Разумеется, не обошлось без попыток изобразить Евангелие как знак революционный. В 1925 г. Анри Барбюс пишет книгу «Иисус»; она у нас выходила, кажется, не совсем полностью и называлась «Иисус против Христа». Он хотел доказать в этом романе — полуромане, полуисследовании, — что Иисус был революционером и даже атеистом, но что учение Его исказили. И это очень трогательно, потому что Анри Барбюс, как и многие другие, все равно хотел найти оправдание, поддержку у Христа. Извращенного, искаженного абсолютно, но все-таки у Христа. Разумеется, ни малейшего основания для того, чтобы считать так, в Евангелии нет: Христос никогда не поддерживал насилия, насилия для того, чтобы изменить общественный строй. А Барбюсу хотелось, чтобы было именно так. И у него нашлись последователи не только в художественной литературе, но также среди историков, которые так реконструировали события.

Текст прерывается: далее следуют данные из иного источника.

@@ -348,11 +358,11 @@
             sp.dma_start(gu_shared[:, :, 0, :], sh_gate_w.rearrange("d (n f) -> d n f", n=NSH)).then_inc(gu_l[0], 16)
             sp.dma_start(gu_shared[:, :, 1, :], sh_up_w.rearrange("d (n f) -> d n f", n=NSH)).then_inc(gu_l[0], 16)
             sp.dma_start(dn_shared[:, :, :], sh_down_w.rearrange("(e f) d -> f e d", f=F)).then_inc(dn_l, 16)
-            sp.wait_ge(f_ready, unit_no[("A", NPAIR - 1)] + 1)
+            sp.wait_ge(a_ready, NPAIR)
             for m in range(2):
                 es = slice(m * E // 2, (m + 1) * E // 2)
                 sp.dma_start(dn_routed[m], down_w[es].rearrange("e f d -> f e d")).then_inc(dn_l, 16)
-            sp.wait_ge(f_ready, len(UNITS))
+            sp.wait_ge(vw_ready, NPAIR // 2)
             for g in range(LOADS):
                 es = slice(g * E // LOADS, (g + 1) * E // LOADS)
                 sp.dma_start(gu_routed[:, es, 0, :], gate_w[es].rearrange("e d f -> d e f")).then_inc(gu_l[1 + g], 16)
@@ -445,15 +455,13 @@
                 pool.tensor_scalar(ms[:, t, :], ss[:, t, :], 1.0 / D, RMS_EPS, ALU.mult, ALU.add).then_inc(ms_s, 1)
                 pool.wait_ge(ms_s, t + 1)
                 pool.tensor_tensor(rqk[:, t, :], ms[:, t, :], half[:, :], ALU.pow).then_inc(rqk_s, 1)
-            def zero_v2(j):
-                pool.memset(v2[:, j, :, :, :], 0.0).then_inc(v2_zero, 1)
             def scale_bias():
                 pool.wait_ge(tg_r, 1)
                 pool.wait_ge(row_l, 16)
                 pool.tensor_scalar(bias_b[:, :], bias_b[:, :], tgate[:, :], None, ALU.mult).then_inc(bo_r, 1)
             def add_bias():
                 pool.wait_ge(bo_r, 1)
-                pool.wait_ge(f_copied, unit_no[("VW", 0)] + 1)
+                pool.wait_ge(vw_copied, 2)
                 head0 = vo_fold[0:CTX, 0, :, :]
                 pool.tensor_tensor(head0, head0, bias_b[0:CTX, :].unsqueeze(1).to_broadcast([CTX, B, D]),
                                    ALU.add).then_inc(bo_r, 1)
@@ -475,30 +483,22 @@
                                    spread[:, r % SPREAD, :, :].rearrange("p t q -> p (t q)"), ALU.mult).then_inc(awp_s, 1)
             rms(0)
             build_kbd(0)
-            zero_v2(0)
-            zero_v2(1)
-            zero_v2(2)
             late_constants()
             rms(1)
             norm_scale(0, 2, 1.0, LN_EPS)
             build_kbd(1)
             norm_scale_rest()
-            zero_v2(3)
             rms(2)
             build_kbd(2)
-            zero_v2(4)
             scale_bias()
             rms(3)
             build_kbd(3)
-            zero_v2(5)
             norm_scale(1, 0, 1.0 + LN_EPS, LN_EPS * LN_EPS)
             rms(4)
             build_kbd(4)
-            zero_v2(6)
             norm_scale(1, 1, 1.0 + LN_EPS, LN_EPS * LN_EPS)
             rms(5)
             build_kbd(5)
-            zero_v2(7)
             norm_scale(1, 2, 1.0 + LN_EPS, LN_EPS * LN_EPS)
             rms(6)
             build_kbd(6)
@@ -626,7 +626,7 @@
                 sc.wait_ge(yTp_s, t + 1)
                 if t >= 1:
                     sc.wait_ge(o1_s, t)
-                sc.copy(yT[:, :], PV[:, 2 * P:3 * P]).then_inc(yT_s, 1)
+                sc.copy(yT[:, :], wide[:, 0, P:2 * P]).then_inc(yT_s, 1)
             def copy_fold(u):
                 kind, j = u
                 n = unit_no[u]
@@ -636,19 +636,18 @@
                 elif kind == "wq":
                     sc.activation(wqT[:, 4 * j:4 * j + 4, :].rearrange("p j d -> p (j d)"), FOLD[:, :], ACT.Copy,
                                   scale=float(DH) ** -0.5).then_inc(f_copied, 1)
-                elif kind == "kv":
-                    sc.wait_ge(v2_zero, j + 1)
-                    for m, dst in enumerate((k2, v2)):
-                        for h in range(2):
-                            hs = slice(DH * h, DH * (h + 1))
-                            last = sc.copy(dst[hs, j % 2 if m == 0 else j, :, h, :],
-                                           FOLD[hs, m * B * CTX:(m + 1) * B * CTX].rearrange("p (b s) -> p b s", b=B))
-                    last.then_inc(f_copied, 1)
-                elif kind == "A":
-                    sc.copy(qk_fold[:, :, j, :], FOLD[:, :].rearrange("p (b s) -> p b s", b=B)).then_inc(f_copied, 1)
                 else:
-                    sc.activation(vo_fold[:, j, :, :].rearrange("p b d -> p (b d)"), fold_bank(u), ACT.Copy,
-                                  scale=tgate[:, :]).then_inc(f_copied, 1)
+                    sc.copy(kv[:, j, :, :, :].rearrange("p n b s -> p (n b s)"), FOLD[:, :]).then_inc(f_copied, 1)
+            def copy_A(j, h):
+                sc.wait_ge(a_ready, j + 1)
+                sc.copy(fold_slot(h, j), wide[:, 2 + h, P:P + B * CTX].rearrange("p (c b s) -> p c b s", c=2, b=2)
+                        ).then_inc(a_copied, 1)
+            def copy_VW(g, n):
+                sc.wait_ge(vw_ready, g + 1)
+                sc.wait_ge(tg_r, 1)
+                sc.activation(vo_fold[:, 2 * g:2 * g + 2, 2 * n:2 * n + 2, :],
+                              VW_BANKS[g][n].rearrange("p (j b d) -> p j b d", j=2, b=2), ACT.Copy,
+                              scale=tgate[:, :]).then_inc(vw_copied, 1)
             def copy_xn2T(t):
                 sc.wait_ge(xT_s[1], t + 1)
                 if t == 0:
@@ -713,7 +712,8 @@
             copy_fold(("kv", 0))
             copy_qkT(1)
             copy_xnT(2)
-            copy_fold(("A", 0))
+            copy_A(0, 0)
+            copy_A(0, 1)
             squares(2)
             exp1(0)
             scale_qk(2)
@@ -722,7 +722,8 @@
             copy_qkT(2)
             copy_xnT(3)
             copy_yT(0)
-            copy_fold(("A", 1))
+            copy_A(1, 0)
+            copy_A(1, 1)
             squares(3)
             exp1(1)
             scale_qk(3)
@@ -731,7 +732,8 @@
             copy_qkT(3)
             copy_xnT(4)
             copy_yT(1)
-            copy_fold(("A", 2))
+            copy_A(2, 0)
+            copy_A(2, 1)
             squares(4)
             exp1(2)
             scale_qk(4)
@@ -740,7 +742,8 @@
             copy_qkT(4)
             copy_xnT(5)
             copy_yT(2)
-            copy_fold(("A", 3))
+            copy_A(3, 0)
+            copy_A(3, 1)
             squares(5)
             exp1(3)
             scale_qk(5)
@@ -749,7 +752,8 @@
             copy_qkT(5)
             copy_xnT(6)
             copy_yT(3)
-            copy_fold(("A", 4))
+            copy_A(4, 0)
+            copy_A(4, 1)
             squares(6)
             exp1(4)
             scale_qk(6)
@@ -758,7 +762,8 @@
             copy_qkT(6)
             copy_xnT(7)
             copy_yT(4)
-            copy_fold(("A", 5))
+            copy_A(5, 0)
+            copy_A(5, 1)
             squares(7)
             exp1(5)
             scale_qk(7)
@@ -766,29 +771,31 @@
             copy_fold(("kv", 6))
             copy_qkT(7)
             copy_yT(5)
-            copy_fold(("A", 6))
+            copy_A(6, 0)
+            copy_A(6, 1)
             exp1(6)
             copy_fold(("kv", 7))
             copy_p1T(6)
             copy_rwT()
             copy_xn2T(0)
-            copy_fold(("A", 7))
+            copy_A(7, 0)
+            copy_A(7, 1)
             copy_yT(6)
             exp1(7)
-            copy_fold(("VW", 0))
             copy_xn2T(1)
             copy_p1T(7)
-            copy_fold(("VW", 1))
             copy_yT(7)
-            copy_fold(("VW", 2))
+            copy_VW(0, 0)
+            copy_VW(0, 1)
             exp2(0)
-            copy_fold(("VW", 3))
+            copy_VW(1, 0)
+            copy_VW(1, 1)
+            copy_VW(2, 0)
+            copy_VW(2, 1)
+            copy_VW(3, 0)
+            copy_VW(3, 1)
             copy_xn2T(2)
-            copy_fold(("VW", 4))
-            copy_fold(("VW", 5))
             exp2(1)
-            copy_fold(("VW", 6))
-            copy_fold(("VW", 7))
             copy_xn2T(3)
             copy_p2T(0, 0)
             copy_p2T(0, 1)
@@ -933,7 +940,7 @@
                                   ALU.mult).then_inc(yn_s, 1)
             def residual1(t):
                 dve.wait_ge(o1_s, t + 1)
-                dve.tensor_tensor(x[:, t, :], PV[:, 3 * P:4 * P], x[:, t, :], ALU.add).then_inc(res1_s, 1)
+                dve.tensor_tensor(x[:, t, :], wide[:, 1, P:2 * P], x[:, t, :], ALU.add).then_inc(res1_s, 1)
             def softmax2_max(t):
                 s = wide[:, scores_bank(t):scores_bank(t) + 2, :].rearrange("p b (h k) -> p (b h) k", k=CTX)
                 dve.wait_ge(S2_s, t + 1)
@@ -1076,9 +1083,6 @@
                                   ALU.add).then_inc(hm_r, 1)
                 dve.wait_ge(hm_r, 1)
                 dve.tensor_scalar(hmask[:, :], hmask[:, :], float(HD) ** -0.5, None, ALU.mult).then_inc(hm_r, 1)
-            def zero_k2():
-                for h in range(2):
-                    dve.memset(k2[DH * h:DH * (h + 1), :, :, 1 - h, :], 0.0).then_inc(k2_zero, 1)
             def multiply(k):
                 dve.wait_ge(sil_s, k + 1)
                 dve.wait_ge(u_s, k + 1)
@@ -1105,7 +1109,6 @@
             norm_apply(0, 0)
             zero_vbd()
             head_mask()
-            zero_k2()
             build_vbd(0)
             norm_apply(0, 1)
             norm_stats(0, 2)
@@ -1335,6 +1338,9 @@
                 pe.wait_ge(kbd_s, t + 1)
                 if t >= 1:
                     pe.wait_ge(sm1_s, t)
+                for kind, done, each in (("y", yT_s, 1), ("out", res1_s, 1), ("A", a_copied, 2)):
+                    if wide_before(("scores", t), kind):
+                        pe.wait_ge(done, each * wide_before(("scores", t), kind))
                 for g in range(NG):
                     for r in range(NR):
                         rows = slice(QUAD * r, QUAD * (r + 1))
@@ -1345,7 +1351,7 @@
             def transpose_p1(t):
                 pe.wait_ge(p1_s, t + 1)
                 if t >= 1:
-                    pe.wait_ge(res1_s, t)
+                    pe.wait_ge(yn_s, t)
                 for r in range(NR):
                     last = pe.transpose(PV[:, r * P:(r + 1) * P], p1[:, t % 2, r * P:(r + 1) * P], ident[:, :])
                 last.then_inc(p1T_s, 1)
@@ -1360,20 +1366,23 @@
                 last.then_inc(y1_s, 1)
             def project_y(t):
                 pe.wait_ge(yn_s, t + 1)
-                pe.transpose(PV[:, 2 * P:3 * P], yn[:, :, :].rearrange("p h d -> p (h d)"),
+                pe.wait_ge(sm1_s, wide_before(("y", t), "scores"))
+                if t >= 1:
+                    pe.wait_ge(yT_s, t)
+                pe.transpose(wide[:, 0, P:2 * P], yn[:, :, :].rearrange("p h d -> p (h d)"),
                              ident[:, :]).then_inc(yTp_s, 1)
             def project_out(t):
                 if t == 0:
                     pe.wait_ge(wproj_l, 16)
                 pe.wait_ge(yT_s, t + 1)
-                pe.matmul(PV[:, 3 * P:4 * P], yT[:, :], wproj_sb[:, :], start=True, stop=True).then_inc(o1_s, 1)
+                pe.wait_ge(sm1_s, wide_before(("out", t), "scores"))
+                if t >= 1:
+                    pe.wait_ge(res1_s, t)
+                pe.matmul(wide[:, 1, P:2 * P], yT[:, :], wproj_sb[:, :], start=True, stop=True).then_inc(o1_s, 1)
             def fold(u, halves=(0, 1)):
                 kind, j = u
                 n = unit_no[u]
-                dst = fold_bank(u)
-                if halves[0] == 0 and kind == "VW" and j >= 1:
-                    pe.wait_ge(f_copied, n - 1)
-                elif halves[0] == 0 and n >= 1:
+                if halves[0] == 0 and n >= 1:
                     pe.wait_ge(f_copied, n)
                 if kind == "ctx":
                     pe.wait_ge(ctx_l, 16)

В прошлый раз я вам рассказывал, как писатели XIX в. как бы разбивались о стену, пытаясь изобразить Христа. Некоторые на этом и остановились. Скажем, Морис Метерлинк пишет взволнованную драму «Мария Магдалина». Героиня ее — Мария Магдалина, которой римский воин предлагает вернуться вновь к распутной жизни и обещает за это освободить осужденного Христа. Но она предпочитает остаться верной Его заветам. Парадоксальная драма. И Христа там нет.
Также нет Его и у Оскара Уайльда, уже на рубеже века. А немецкий писатель Герхарт Гауптман попытался пойти по тому же пути, по которому шли некоторые немецкие художники конца XIX и начала XX вв.: представить себе Иисуса Христа в нашем современном обществе. Эти художники писали картины на евангельские темы, Христа там окружали люди в одежде XIX — начала XX вв. И Гауптман пишет роман, который он назвал «Юродивый во Христе Эмануэль Квинт».
Это очень странный роман о жизни проповедника из народа, который внезапно вышел говорить о Царстве Божием в захолустном немецком городке. И дальше разворачивается парафраз евангельской истории. Этот проповедник встречает своего Крестителя — это суровый протестантский пастор, который кричит всем: «Покайтесь!», и он тоже совершает некое крещение в речушке около села. Герой романа Эмануэль (имя его означает «с нами Бог») приходит к нему, у него появляются последователи, апостолы, есть там и свой Иуда. Правда, кончил он не Голгофой. В романе есть изгнание торгующих из храма, когда Эмануэль Квинт пришел и разогнал их в храме, разбил алтарь; он подвергся общественному остракизму после ареста и скитался по городам. В конце концов он решил, что Христос живет в нем, что Он воплотился в нем. Он стучится в дом, спрашивают: «Кто там?» — он отвечает: «Христос», — и дверь захлопывается. И Гауптман пишет: «По всем городам шум этих дверей, он мог бы разбудить небо: Христос стучится в дверь, и все захлопывают двери. И какое счастье, — пишет он, — что это был не настоящий Христос, а просто бедный юродивый, а то бы столько военных, чиновников, епископов, бургомистров подверглись суровому осуждению». А потом прибавляет: «А что если это действительно был Христос, Который под видом несчастного юродивого пришел проверить, насколько созрело посеянное Им семя?»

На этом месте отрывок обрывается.